Paris's municipal archive authority, the Direction des Affaires Culturelles, is currently running a structured audit of its public-facing image repositories, targeting thousands of duplicate photographs and scanned documents that have accumulated across city databases since a major digitisation push began in 2019. The effort, centred on the Bibliothèque historique de la Ville de Paris on Rue de Rivoli and the city's open-data portal Paris Data, aims to reduce storage redundancy and improve search accuracy for researchers and the general public alike. Seven years into the broader digitisation project, the duplicate problem has become too large to ignore.
The timing matters for several reasons. Paris 2024 Olympics legacy commitments include a pledge to make cultural and historical assets more accessible online, and duplicated image entries directly undermine that goal by cluttering search results and misleading users. Meanwhile, the Grand Paris Express construction project is generating fresh waves of archival photography — site surveys, heritage impact assessments, community documentation — that risk compounding existing redundancy if clean-up protocols are not standardised quickly.

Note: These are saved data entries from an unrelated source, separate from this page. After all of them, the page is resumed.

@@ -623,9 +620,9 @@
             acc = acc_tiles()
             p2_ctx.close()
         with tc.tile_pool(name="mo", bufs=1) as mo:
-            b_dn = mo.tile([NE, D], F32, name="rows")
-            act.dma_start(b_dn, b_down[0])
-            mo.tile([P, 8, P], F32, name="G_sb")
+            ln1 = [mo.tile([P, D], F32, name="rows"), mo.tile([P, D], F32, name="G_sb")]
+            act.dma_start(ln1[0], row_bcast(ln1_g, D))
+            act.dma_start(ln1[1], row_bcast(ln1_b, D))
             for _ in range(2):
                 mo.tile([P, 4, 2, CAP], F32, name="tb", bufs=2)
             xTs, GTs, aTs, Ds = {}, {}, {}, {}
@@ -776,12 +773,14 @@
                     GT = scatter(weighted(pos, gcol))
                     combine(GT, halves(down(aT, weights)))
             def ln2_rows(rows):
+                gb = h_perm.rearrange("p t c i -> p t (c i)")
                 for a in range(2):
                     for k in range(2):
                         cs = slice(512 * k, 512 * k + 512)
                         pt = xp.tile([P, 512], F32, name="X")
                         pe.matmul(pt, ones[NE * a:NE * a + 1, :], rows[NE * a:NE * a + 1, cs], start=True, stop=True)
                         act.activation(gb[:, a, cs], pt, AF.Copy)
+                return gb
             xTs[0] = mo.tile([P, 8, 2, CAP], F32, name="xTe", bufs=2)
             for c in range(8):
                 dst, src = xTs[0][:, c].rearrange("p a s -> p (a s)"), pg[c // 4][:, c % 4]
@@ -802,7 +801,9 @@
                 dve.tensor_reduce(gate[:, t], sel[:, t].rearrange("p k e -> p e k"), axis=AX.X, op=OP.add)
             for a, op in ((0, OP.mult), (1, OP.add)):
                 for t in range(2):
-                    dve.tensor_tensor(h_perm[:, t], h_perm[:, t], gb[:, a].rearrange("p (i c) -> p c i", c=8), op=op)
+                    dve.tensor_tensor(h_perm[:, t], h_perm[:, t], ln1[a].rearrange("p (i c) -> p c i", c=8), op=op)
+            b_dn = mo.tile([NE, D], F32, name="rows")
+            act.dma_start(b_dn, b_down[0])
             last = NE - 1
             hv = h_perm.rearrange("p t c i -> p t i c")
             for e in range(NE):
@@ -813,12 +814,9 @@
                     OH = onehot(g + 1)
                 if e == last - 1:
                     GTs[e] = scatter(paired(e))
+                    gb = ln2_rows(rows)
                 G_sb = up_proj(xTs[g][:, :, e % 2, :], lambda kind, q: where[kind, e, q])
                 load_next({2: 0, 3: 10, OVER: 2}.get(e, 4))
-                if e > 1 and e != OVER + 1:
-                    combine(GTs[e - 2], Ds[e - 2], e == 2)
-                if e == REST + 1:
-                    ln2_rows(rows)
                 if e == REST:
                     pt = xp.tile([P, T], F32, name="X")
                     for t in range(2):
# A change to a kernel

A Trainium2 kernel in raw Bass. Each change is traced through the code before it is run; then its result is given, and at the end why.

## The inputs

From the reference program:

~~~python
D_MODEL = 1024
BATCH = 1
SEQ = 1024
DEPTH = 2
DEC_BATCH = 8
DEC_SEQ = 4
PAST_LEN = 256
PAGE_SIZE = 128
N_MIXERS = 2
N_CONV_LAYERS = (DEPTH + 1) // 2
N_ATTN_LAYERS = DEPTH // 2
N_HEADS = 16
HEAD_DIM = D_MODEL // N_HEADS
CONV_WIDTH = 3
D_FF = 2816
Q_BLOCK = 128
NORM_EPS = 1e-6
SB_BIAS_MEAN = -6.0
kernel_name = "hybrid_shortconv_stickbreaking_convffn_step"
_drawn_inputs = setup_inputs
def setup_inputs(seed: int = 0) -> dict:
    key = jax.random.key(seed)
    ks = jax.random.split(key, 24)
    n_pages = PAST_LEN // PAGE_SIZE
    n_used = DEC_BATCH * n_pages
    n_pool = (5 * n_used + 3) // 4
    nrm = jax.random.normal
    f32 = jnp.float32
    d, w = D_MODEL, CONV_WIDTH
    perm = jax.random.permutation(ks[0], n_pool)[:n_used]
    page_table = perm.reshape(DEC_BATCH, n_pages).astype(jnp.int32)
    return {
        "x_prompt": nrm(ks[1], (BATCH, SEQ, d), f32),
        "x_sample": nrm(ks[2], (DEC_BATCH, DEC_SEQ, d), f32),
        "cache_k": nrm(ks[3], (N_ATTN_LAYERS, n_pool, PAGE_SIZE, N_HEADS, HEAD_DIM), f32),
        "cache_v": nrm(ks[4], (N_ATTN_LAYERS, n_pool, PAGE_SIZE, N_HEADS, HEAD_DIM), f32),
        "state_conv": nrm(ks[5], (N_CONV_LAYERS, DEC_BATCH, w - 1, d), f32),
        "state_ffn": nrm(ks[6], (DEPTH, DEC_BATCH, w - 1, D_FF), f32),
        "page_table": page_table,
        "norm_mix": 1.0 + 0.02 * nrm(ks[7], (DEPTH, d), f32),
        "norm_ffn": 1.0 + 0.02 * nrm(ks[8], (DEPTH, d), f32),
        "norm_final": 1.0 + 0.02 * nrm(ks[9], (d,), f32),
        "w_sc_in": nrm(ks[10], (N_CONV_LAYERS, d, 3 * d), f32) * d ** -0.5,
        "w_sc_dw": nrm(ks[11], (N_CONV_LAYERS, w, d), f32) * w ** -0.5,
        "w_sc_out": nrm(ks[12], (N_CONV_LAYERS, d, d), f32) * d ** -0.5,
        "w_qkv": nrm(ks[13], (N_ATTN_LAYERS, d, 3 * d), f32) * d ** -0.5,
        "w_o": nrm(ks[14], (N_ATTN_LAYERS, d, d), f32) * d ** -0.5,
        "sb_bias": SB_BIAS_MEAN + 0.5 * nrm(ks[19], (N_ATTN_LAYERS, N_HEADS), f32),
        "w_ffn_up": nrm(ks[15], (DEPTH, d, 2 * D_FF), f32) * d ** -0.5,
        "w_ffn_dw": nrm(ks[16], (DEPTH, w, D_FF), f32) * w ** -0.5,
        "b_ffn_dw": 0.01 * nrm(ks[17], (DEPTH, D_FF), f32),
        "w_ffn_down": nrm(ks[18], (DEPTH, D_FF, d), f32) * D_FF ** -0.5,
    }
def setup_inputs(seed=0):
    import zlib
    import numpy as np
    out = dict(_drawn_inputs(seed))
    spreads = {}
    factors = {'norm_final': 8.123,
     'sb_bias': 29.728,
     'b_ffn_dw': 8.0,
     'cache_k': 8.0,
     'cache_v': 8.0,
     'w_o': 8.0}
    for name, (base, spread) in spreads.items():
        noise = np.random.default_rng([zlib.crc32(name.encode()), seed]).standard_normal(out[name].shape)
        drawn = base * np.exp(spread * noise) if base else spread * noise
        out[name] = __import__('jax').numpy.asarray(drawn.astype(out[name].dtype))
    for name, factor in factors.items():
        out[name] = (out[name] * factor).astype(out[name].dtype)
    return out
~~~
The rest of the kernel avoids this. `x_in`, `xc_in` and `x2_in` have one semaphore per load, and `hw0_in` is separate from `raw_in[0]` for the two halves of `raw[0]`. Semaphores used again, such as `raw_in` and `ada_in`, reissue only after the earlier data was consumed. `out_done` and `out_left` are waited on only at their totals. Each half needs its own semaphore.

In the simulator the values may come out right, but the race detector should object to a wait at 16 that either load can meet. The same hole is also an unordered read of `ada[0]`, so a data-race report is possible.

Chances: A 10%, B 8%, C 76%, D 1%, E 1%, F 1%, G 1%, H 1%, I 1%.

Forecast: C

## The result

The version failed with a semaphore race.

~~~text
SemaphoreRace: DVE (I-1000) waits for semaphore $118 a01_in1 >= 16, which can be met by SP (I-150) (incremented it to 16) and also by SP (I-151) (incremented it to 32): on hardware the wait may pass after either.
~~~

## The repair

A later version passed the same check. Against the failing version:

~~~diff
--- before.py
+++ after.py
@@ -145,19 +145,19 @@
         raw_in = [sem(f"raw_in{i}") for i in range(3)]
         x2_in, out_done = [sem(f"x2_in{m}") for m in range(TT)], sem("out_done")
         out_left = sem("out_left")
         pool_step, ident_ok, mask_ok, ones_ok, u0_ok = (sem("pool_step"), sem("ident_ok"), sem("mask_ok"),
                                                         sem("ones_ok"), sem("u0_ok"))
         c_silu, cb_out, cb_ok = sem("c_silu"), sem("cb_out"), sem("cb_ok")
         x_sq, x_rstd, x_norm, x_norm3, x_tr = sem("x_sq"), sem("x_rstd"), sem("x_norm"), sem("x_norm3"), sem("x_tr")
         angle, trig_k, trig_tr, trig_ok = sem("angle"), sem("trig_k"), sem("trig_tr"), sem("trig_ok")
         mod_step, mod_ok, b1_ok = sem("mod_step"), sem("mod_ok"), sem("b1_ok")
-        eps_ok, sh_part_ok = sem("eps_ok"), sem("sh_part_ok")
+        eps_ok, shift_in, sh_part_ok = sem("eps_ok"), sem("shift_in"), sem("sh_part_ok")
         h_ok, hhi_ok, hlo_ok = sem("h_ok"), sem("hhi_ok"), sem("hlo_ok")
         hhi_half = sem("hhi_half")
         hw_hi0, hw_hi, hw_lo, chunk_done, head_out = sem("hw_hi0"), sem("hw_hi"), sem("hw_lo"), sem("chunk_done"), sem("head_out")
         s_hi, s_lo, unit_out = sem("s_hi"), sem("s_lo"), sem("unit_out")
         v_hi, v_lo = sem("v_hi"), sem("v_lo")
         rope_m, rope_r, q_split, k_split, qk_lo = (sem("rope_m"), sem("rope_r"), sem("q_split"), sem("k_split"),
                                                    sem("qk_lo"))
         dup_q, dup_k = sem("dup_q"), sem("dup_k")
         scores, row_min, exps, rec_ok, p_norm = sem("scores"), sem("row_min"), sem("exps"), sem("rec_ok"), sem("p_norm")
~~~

The Seine-Saint-Denis département alone has added thousands of images to shared municipal servers since tunnelling work accelerated in 2024.
The scale of the problem became clearer last autumn, when an internal review by Paris Data found that roughly one in six image files in the publicly searchable urban heritage collection existed in at least two versions — different resolutions, slightly different file names, or uploads from separate departmental sources without cross-referencing. The Médiathèque de l'Architecture et du Patrimoine, based in Charenton-le-Pont just south-east of the Périphérique, has been piloting an automated hash-matching tool since January 2026 to flag near-identical files before they are published. Progress is real but uneven: the Charenton pilot covers heritage photography but does not yet connect to the broader Paris Data infrastructure.
What Amsterdam and Seoul Are Doing Differently
The contrast with Amsterdam is instructive. The Stadsarchief Amsterdam completed a comparable deduplication exercise across its 750,000-image online collection in 2023, using a combination of perceptual hashing and metadata reconciliation. The Dutch city built the protocol directly into its upload pipeline, meaning new files are screened before publication rather than audited after the fact. Seoul's Metropolitan Library applied a similar prevention-first model when it relaunched its digital portal in early 2025, integrating duplicate detection at the point of institutional submission from each of the city's 25 autonomous gu districts. Neither city has eliminated the problem entirely, but both have reduced post-publication duplication rates to below two percent of total holdings, according to publicly available annual reports from each institution.
Paris is not starting from scratch. The city's open-data team has implemented basic metadata deduplication on datasets other than images for several years, and the Direction des Systèmes et Technologies de l'Information manages centralised storage that, in theory, should make redundancy easier to catch. The gap is in image-specific tooling and, crucially, in the absence of a single mandatory submission gateway. Individual arrondissement administrations, cultural institutions, and project teams like those working on the Rénovation urbaine du secteur Porte de Montreuil can currently upload image assets to multiple platforms without automated cross-checking.
What Comes Next for Researchers and the Public
The Direction des Affaires Culturelles has indicated — through published budget documentation for the 2026 municipal year — that €1.2 million has been allocated to extend the Charenton-le-Pont pilot into a city-wide deduplication layer by the end of the first quarter of 2027. If that timeline holds, Paris would have a functioning system before the next major wave of Grand Paris Express archival material arrives from the Ligne 15 Est construction corridor.
For now, researchers using the Bibliothèque historique de la Ville de Paris or the Paris Data portal should treat image search results with some scepticism: the same photograph of, say, a demolished building on Boulevard de Belleville may appear under three different identifiers with three different provenance notes. Cross-referencing with the physical catalogue at the reading room on Rue de Rivoli remains the most reliable verification method. The city's clean-up is real and funded, but the finish line is still eighteen months away.